Although some postmarketing reports describe drug-induced liver injury caused by dabigatran and rivaroxaban, a 2014 meta-analysis/systematic review of 29 randomized controlled trials (n=152,116 patients) did not identify an increased risk of liver injury with NOACs overall (relative risk 0.90, 95% confidence interval 0.72 to 1.13) or with individual agents.9-13
Anticoagulant dosing in obesity is challenging due to the potential for unpredictable or decreased anticoagulant effects. Also, therapeutic monitoring is not available for NOACs so it is not possible to confirm the degree of anticoagulation. Formal dosing recommendations regarding use of NOACs in obese patients are lacking; however, there are a few published literature reports in this population with apixaban, dabigatran, and rivaroxaban. 1-4,14-20
A Phase I pharmacokinetic study with apixaban included 18 healthy subjects with mean body weight 137 kg (range 120 to 175 kg) and mean body mass index (BMI) ≥ 42.6 kg/m2 (range 32 to 54 kg/m2).14 Following a single dose of apixaban 10 mg, the mean apixaban maximum concentration (Cmax) and area under the curve (AUC) were 31% and 23% lower, respectively, compared to subjects with more normal body weight (65 to 85 kg). The apparent volume of distribution was 24% larger and the half-life was 3 hours shorter in obese subjects compared to subjects with normal body weight. There was a trend toward lower plasma anti-factor Xa activity with increasing body weight. Overall, the authors concluded that the differences in apixaban exposure with obesity were modest and not likely to be clinically significant; therefore, no dose adjustment based on body weight was recommended.

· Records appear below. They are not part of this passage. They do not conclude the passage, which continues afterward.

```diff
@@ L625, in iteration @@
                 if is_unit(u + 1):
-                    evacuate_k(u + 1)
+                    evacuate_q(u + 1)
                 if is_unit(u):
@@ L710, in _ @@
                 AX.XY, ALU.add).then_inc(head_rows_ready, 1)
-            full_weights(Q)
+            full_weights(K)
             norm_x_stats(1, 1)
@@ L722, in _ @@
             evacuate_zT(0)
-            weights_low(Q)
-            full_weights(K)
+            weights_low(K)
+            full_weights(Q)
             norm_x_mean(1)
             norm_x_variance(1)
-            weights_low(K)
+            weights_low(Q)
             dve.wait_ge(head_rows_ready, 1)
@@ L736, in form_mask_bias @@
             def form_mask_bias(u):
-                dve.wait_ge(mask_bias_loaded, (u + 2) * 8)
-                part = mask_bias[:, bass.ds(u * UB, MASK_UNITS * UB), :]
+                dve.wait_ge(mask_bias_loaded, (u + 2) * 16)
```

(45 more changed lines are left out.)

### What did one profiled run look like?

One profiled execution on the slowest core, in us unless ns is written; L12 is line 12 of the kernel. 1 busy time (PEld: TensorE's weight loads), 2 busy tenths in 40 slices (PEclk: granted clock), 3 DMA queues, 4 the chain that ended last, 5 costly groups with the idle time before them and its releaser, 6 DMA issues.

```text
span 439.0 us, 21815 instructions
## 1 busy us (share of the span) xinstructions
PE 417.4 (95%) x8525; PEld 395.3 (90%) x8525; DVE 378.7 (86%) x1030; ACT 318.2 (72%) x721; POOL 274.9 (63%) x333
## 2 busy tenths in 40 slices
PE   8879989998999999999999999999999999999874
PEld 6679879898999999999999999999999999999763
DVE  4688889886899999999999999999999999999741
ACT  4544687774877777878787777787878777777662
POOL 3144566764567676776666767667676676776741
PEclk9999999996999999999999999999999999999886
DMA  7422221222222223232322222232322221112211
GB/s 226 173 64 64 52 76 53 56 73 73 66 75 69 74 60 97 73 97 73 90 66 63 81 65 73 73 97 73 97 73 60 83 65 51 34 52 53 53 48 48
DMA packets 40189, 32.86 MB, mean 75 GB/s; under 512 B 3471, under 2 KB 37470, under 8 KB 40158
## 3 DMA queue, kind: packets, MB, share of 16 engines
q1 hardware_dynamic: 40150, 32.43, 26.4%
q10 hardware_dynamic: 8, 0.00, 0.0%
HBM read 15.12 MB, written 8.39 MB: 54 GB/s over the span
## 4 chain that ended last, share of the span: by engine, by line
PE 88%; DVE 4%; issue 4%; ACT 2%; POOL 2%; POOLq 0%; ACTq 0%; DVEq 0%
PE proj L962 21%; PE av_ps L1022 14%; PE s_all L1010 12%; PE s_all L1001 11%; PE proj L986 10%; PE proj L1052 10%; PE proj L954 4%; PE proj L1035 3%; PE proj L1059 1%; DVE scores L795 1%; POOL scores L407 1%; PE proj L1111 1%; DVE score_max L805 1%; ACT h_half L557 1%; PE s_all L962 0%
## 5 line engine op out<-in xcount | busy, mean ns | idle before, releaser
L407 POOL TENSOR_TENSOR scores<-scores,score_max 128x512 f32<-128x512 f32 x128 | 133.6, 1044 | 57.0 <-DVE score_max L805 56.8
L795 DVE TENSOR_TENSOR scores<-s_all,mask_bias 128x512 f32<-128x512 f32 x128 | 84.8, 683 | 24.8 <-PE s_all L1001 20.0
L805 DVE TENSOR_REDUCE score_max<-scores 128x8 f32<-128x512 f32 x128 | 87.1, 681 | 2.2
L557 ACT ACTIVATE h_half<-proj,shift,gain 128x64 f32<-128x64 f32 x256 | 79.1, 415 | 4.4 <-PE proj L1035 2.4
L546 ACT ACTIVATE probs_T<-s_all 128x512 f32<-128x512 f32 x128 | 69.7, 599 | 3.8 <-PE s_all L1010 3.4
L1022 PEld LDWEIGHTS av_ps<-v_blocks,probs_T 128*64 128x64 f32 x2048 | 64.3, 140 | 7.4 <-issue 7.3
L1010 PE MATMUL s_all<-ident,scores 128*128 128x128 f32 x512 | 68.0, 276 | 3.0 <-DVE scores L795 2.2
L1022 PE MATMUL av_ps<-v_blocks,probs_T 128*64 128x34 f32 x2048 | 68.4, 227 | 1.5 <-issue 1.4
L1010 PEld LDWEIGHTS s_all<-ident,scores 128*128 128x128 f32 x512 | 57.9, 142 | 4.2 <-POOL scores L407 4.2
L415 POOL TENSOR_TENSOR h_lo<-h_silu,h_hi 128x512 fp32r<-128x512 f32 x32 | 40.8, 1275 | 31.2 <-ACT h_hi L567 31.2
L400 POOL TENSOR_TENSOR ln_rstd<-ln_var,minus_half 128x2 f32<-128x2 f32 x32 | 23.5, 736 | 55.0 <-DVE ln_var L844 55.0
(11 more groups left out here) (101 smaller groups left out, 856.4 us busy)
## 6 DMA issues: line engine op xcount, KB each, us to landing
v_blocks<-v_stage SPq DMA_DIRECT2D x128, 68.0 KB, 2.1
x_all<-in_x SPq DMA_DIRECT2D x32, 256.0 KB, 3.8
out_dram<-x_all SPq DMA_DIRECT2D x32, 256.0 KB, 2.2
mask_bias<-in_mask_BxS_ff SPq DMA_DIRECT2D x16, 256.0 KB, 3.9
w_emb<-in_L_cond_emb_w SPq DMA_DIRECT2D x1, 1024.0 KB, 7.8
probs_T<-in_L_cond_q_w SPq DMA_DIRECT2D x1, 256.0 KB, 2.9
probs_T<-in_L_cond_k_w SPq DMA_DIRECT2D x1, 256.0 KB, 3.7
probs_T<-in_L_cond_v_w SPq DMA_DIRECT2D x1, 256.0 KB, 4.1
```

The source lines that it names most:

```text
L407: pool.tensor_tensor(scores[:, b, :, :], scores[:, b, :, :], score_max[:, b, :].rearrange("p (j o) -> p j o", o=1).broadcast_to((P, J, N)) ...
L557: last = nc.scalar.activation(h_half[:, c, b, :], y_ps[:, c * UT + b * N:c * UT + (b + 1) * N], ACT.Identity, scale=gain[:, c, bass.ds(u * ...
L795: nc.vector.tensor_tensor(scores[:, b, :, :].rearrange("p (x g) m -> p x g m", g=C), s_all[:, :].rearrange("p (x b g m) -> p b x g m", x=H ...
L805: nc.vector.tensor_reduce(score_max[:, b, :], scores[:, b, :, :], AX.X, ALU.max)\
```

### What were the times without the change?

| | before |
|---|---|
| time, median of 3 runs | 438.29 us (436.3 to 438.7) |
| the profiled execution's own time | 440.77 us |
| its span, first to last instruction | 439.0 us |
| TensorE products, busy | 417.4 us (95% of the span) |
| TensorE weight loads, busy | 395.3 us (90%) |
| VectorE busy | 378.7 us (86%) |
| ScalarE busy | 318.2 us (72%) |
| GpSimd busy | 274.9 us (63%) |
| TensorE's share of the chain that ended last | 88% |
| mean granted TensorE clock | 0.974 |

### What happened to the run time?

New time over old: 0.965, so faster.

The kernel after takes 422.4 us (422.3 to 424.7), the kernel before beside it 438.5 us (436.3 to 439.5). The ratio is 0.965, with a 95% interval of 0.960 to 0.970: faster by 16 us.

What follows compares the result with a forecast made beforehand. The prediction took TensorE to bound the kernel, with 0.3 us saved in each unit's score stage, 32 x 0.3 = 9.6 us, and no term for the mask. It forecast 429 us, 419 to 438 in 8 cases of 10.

Two published reports describe use of dabigatran in obese patients.15,16 The first article is a post-hoc pooled analysis of dabigatran 220 mg daily in 896 patients with BMI >30 kg/m2 for the prevention of VTE following major orthopedic surgery.16 Data were obtained from 3 major clinical trials (RE-MODEL, RE-NOVATE, and RE-NOVATE II).21-23 Among all patients who received dabigatran in these trials, 22.6% had BMI >30 to 35 kg/m2, 6.9% had BMI >35 to 40 kg/m2, and 2% had BMI >40 kg/m2. The composite primary endpoint of major VTE and VTE-related mortality occurred at a similar rate in obese and non-obese patients (2.7% vs 2.1%). Obese patients also had a similar rate of the primary endpoint compared to patients who received enoxaparin 40 mg daily (2.9%, p=0.797). There were no differences in bleeding between groups. The 220 mg dose cannot be achieved with the dabigatran formulations currently available in the US (75 and 150 mg capsules), but these results do provide some reassurance regarding the safety and efficacy of dabigatran in obese patients. The other published report with dabigatran is a case report describing an acute ischemic stroke in a 48 year-old obese patient (153 kg, BMI 44.7 kg/m2) who had been taking dabigatran 150 mg twice daily for the prior 4 weeks for paroxysmal AF with purportedly good compliance.15 The dabigatran plasma level at presentation (patient-reported 9 hours after the most recent dose), as assessed by the Hemoclot thrombin inhibitor assay, was undetectable. Dabigatran therapy was continued following thrombolysis and plasma level monitoring demonstrated a peak plasma level of 50 ng/mL 4 hours post-dose at steady state. The authors report that this peak level was less than the 25th percentile of the therapeutic trough level. In response to the potentially sub-therapeutic dabigatran dose, therapy was switched to a coumarin anticoagulant. Further prospective data regarding the efficacy of dabigatran in patients with obesity are needed.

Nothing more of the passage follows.